Film: The Wonderful Story of Henry Sugar 
In Cinemas and Streaming on Netflix 

This may be a hot take, but I believe director Wes Anderson’s current obsession with multiple layers of storytelling (which started with The Grand Budapest Hotel) may be influenced by Christopher Nolan. Unlike Pedro Almodóvar’s Strange Way of Life, Wes Anderson’s latest short film is a self-contained story told in such a complex structure that it must owe a debt of gratitude to Nolan’s Inception. Based on a Roald Dahl short story, Anderson starts The Wonderful Story of Henry Sugar with Roald Dahl himself, played with dry wit by Ralph Fiennes, and for a while there, one would think the movie is about Dahl’s writing process and how the story came to him. But soon, Dahl begins to narrate the story of Henry Sugar (Benedict Cumberbatch), a selfish and rich bachelor with no redeeming qualities. Sugar takes over with the narration that leads him to find a journal of one Dr. Chatterjee, entitled A Report on Imdad Kahn: The Man Who Sees Without Using His Eyes. Sugar starts reading the journal and soon it's Chatterjee (played marvelously deadpanned by Dev Patel) narrating his story about how he met Imdad Kahn (Ben Kingsley) one day at his Indian hospital, and how nonchalant Kahn seemed to be about his ability to see without his eyes.
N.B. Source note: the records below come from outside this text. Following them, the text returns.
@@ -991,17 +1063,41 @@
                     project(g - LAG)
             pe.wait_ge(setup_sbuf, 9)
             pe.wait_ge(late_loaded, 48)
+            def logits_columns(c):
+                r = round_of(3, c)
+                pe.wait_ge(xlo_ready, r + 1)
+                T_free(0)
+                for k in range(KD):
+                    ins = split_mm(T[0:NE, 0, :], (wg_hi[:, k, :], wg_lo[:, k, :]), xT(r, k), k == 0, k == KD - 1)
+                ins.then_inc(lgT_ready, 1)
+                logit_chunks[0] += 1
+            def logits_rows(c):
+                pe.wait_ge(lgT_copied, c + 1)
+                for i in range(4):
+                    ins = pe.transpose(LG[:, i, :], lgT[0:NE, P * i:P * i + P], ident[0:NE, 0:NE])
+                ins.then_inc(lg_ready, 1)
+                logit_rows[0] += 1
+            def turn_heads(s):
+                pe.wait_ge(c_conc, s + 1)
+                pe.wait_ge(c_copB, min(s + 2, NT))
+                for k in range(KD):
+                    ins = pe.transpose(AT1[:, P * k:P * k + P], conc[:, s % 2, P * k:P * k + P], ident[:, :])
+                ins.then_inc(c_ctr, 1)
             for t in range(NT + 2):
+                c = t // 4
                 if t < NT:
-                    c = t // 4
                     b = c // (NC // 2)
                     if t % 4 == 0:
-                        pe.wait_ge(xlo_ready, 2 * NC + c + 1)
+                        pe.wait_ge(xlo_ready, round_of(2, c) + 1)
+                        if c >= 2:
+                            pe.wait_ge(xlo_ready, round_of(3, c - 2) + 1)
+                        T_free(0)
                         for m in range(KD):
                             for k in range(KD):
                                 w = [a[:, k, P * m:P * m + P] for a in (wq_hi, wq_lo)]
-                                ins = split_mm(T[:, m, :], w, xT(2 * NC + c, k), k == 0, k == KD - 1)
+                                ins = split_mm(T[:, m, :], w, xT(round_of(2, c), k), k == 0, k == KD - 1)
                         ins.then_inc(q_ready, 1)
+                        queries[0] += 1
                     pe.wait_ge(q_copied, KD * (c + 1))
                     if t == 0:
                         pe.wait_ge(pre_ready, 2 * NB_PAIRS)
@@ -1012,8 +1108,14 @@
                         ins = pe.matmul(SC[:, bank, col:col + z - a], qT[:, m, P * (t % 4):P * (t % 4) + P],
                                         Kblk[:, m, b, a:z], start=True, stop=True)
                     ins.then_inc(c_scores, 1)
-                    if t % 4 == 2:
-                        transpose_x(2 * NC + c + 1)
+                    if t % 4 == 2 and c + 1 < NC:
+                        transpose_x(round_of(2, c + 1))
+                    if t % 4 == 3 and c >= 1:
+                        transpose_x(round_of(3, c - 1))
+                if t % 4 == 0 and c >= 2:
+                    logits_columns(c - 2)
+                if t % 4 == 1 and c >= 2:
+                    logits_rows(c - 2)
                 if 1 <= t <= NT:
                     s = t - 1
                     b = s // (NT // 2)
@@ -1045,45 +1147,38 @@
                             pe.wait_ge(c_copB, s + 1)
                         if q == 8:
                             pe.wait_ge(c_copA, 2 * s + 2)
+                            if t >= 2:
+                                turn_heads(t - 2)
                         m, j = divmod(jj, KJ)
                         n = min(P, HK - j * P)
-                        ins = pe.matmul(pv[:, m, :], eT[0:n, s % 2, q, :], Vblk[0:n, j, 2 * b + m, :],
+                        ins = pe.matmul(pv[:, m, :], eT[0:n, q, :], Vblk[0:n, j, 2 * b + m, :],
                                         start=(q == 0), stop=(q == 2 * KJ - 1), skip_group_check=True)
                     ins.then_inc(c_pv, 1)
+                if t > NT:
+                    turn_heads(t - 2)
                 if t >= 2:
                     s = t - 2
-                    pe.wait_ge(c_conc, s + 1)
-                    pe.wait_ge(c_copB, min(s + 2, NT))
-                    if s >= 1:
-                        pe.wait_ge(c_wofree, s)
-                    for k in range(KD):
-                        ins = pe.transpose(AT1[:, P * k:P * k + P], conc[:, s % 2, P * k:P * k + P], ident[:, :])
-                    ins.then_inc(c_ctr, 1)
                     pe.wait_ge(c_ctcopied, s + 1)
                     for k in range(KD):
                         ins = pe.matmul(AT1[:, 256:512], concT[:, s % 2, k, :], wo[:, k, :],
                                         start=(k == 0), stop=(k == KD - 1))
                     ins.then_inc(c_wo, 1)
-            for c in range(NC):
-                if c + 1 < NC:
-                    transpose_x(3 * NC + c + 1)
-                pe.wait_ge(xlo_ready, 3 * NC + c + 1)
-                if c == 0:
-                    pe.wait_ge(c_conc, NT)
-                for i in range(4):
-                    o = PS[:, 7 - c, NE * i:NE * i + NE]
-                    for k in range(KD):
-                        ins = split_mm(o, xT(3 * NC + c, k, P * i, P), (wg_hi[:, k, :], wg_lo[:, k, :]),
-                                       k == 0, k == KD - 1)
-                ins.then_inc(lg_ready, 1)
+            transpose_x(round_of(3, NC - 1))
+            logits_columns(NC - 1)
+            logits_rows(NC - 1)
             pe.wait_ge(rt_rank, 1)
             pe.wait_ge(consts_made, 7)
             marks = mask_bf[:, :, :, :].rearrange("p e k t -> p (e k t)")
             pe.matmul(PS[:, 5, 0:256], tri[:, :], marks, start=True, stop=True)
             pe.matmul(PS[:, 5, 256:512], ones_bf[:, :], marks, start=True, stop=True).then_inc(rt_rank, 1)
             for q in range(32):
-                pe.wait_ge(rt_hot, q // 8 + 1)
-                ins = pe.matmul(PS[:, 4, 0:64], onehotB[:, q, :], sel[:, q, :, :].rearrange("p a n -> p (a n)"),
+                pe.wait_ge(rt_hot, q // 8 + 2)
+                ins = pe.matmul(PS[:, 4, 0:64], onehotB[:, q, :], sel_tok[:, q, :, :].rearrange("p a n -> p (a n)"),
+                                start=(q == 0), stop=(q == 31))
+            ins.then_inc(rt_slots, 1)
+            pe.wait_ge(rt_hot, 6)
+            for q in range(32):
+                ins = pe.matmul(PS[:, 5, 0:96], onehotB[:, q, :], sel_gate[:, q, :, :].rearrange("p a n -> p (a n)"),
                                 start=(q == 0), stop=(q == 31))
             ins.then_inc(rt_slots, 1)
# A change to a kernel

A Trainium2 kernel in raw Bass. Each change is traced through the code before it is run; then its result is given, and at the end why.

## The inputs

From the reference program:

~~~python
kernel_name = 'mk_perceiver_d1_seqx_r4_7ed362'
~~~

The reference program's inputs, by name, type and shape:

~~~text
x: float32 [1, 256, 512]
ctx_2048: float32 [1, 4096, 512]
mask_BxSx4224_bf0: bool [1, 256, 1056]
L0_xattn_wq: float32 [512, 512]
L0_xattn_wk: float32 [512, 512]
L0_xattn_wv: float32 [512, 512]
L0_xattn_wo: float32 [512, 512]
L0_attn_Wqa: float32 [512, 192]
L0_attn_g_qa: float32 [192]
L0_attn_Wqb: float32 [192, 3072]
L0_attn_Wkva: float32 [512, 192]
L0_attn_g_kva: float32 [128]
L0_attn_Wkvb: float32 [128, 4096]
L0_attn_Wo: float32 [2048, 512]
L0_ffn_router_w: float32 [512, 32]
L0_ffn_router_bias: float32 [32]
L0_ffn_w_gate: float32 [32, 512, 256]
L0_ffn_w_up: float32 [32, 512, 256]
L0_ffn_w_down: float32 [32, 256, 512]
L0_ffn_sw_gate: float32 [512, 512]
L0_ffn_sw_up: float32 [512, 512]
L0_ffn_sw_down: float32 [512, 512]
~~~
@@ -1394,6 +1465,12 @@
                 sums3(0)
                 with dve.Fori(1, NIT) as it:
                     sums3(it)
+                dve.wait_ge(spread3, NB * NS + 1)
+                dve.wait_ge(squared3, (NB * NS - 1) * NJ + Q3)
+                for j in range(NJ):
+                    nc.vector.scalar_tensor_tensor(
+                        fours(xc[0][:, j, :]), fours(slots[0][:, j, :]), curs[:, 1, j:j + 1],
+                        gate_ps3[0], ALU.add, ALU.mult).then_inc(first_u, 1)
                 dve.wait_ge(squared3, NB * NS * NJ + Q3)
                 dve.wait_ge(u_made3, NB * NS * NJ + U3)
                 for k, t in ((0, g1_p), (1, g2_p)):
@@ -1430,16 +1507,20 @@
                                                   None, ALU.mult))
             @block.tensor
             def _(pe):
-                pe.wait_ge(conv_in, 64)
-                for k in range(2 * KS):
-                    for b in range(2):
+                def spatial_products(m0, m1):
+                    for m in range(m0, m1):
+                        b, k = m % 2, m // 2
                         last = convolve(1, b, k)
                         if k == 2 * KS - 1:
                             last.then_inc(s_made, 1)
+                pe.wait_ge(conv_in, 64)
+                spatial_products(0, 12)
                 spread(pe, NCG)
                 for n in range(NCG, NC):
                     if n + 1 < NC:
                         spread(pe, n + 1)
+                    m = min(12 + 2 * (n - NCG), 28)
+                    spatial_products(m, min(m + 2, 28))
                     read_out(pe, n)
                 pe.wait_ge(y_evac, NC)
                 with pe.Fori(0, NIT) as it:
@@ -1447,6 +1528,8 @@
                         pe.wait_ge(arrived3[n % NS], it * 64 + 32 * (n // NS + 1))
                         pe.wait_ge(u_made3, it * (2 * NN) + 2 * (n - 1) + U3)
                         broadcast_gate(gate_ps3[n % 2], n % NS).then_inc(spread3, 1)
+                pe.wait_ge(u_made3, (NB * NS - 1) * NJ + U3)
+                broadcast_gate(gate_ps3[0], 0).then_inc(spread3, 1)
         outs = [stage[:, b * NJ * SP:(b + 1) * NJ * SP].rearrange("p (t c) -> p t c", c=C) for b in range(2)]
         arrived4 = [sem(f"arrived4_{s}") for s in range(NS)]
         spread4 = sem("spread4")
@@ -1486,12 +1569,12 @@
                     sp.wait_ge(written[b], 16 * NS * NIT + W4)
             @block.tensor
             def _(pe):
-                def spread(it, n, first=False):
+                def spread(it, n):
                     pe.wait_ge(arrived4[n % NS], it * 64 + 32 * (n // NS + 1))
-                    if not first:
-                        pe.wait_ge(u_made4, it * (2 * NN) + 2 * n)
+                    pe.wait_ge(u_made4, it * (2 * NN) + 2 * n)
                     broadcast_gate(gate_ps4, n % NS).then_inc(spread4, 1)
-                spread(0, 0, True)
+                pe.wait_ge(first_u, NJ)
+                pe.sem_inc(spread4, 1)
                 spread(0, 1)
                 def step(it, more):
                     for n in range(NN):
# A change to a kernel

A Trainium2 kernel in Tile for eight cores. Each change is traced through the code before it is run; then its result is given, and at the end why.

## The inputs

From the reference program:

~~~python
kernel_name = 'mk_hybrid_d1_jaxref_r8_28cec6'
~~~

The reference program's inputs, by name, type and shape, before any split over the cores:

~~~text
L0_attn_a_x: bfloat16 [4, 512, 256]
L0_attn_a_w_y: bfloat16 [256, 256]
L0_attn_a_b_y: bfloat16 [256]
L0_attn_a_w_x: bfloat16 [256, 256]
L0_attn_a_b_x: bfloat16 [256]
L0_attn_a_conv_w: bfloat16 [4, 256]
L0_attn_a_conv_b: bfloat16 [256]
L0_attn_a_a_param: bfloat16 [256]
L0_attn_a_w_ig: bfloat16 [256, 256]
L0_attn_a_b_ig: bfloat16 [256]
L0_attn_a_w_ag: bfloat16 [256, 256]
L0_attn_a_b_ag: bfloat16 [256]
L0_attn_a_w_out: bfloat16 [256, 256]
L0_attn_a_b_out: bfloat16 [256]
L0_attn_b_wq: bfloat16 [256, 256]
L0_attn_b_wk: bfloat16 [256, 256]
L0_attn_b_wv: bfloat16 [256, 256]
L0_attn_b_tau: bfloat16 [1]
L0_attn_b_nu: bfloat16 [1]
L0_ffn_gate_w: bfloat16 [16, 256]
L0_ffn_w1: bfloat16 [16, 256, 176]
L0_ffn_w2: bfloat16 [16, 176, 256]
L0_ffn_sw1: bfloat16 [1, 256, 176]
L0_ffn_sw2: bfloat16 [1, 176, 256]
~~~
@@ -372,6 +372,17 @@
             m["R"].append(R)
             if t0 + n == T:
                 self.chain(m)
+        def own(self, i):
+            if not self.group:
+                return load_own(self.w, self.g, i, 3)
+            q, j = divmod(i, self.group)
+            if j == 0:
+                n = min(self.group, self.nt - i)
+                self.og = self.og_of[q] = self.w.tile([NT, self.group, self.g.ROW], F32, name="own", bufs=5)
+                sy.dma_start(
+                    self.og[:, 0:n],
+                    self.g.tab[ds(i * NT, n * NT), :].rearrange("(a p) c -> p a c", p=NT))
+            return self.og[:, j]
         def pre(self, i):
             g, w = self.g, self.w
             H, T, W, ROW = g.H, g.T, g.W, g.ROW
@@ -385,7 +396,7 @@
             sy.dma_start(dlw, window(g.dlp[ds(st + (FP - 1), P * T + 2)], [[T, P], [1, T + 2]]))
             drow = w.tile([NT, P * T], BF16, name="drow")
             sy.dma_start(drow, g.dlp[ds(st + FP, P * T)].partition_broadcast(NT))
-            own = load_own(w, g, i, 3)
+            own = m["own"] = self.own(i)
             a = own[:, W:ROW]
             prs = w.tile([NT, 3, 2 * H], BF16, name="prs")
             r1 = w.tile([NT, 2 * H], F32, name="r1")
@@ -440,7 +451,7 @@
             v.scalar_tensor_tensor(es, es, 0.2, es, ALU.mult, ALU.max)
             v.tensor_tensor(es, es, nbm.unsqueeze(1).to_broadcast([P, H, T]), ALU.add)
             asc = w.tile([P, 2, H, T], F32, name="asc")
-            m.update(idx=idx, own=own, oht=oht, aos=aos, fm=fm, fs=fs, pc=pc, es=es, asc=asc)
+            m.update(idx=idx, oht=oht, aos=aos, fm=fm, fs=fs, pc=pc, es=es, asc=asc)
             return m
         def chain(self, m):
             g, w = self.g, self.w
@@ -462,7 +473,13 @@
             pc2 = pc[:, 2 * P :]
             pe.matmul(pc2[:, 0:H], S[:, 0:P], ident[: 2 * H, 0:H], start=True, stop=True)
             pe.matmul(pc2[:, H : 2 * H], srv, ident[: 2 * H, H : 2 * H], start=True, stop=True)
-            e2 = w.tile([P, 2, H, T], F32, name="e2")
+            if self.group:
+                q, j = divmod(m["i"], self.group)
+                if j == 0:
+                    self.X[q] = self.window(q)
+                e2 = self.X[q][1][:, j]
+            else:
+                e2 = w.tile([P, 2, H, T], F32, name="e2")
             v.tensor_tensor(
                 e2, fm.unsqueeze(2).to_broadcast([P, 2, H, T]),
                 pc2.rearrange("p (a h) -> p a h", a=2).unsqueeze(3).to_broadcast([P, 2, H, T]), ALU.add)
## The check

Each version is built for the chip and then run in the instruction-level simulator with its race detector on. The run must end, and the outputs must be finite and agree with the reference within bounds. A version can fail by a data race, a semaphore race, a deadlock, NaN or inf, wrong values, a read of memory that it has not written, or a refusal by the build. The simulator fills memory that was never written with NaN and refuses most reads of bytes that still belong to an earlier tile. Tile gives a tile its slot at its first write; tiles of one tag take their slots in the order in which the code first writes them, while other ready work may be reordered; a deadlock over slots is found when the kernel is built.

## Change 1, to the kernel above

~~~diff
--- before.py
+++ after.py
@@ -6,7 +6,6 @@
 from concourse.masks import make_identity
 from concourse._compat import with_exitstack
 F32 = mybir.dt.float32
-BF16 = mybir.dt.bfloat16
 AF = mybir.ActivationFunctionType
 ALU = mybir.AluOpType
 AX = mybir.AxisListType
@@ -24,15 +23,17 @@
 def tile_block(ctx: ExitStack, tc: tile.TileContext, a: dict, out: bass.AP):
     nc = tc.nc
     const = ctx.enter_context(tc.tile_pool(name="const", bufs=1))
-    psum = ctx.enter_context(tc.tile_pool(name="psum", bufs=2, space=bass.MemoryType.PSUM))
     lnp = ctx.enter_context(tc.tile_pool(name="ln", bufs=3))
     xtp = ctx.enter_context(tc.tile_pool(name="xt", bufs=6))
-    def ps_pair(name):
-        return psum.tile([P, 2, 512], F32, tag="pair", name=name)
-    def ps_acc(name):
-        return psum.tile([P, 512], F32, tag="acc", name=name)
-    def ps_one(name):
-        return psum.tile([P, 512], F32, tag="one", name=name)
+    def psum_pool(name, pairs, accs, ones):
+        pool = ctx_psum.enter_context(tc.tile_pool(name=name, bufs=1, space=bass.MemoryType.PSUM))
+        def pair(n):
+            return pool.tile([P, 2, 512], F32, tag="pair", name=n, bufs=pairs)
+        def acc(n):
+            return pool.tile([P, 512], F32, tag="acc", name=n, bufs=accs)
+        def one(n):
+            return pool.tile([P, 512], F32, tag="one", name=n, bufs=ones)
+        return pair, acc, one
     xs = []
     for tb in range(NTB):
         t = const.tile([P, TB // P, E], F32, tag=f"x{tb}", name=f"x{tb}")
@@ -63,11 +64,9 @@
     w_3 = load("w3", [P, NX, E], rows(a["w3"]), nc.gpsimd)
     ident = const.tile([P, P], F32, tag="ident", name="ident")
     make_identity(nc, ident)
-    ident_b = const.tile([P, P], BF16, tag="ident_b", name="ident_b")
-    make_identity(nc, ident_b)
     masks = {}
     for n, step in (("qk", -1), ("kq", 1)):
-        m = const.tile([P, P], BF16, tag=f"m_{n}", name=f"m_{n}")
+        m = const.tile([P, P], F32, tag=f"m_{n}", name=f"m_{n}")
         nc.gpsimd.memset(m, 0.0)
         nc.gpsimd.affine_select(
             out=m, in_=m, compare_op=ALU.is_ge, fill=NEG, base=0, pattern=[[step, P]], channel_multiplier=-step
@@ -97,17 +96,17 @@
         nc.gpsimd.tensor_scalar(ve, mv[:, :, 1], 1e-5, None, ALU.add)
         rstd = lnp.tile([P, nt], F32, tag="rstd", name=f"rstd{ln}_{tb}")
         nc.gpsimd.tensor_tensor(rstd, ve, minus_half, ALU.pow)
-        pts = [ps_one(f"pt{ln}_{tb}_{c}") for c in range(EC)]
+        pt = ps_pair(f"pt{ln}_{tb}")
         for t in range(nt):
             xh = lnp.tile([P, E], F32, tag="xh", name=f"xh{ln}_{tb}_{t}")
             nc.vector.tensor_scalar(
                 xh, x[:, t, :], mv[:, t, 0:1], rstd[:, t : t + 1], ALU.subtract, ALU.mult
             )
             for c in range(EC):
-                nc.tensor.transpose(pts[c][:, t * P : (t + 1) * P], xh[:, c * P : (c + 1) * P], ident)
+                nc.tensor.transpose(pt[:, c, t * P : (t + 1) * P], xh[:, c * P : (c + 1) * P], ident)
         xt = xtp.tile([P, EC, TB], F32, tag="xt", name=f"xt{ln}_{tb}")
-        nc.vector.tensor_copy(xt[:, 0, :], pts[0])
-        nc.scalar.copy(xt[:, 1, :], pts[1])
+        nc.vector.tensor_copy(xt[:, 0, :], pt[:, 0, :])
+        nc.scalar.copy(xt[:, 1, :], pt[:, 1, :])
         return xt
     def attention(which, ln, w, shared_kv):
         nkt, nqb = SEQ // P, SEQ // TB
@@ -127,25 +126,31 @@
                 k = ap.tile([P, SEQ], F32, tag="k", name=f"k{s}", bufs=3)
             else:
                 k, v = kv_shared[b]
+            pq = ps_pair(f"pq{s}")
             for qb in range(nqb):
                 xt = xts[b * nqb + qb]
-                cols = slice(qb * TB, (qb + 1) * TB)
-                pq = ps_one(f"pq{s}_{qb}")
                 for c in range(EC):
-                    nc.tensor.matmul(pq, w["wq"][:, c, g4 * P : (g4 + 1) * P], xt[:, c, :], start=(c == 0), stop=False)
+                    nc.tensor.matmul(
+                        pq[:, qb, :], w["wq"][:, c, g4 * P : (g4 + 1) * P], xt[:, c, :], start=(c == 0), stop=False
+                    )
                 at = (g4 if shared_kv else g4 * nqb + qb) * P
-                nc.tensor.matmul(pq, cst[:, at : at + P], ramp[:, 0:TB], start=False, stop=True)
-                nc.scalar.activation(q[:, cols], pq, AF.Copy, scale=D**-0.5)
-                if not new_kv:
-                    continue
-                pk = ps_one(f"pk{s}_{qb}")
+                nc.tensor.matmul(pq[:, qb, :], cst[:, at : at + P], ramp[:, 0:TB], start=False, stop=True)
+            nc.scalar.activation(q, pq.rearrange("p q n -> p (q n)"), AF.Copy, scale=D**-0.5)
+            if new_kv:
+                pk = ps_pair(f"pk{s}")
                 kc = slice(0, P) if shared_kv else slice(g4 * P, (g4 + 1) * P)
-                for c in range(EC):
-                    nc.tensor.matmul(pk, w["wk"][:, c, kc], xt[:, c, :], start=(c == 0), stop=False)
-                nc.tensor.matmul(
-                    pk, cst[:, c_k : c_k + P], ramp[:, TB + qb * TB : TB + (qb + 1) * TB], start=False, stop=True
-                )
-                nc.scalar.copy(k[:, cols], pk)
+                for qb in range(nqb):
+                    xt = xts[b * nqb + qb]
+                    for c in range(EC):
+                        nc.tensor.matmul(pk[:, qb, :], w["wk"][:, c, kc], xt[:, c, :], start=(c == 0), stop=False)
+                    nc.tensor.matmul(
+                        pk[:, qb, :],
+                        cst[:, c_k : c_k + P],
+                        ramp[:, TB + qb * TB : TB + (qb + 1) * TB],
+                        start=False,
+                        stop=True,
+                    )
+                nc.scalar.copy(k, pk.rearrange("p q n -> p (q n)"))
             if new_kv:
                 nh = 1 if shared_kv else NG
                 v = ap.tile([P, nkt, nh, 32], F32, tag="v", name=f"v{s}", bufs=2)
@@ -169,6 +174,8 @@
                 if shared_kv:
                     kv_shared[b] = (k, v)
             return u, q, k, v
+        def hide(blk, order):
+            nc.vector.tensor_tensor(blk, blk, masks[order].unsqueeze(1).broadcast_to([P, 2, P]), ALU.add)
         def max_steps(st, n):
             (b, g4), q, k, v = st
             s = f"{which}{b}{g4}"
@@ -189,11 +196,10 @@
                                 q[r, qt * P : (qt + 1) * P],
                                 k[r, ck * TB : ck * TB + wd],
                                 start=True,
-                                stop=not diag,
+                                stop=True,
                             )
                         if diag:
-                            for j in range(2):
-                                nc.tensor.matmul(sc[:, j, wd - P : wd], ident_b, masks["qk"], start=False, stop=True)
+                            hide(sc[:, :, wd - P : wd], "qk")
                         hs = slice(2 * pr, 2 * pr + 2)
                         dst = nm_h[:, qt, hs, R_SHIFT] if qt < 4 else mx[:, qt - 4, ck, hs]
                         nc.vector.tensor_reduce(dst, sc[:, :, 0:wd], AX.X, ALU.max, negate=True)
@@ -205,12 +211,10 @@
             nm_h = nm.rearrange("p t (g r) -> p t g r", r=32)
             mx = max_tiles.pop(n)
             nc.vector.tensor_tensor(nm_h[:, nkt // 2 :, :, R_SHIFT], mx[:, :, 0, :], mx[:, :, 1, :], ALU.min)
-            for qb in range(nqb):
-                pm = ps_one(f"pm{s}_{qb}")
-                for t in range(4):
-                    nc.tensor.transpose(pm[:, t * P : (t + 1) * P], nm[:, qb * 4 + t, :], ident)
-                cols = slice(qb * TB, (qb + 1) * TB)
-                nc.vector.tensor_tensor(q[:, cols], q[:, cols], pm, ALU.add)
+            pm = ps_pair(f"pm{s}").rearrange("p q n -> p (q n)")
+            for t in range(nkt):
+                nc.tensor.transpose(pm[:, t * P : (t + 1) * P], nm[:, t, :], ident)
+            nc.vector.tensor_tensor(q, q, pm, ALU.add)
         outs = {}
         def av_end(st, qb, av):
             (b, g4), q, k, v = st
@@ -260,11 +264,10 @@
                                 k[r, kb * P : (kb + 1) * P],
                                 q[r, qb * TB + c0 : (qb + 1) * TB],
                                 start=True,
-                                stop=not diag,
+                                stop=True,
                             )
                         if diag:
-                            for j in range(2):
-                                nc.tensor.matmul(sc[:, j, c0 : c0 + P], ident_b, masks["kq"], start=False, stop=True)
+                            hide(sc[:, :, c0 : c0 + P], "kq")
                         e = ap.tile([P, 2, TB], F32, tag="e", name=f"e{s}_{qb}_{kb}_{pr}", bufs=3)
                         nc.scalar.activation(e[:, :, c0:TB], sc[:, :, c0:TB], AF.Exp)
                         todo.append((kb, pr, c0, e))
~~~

Kahn, of course, is the last of our narrators as he explains how he received this gift before the story slingshots back to each of our narrators to conclude their part of this “wonderful story.” Whew. 

The Wonderful Life of Henry Sugar (c) Netflix

Like Asteroid City, Anderson’s popular feature film from earlier this year, he and his collaborators have created another world-within-world puzzle box. The theatrical artifice, it seems, is the point. Anderson goes deeper in this direction by writing the dialogue like prose, thus having each of the narrators feel like he’s reading his own story as he is enacting it. It’s all quite fun, and while all these layers of this Inception onion may feel indulgent, Anderson relishes putting his artistic vision over Dahl’s already clever story. All the main actors, except Fiennes, are new to the Anderson cinematic universe, and they adapt adeptly to his idiosyncratic world. The biggest part does go to Cumberbatch, who seems his most relaxed here than in any of his recent films. Sugar’s arc is surprisingly similar to that of Cumberbatch’s Dr. Strange, who starts out as a feckless narcissist before a spiritual discovery gives him powers (including, like Strange, the ability to levitate while he meditates–see the poster). The story culminates in a sort of Charles Dickens-like epiphany that perfectly ends the 40-minute film with the typical Roald Dahl social commentary moral. This is the first of four Roald Dahl shorts from Anderson to premiere on Netflix this week. The others are The Swan, The Rat Catcher and Poison, all with the same rotating cast of actors; Henry Sugar is the longest. It’s a spiritual kinship that is yielding imaginative and enjoyable dividends.